# WORK TASK
Go through the entries below from the first line and transcribe each one exactly, ending with the line that contains "x: float32 [4, 256, 256]".

###

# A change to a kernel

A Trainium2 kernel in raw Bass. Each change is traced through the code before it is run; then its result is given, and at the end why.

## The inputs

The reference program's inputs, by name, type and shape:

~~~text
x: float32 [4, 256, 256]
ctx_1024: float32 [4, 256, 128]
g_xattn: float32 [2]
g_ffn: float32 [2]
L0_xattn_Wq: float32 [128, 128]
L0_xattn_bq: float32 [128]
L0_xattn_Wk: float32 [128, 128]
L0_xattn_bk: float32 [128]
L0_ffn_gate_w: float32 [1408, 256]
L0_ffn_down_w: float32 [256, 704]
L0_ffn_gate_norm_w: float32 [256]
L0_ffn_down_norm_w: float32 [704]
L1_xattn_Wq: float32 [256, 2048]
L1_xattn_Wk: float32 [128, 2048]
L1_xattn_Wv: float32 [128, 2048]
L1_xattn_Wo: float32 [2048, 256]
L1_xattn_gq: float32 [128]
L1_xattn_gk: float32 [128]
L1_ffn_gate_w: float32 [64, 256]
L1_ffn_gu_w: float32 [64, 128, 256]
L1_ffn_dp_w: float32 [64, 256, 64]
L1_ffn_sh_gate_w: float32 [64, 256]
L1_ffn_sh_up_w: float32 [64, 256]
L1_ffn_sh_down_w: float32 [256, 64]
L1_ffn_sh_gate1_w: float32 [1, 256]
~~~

###

# OUTPUT
# A change to a kernel

A Trainium2 kernel in raw Bass. Each change is traced through the code before it is run; then its result is given, and at the end why.

## The inputs

The reference program's inputs, by name, type and shape:

~~~text
x: float32 [4, 256, 256]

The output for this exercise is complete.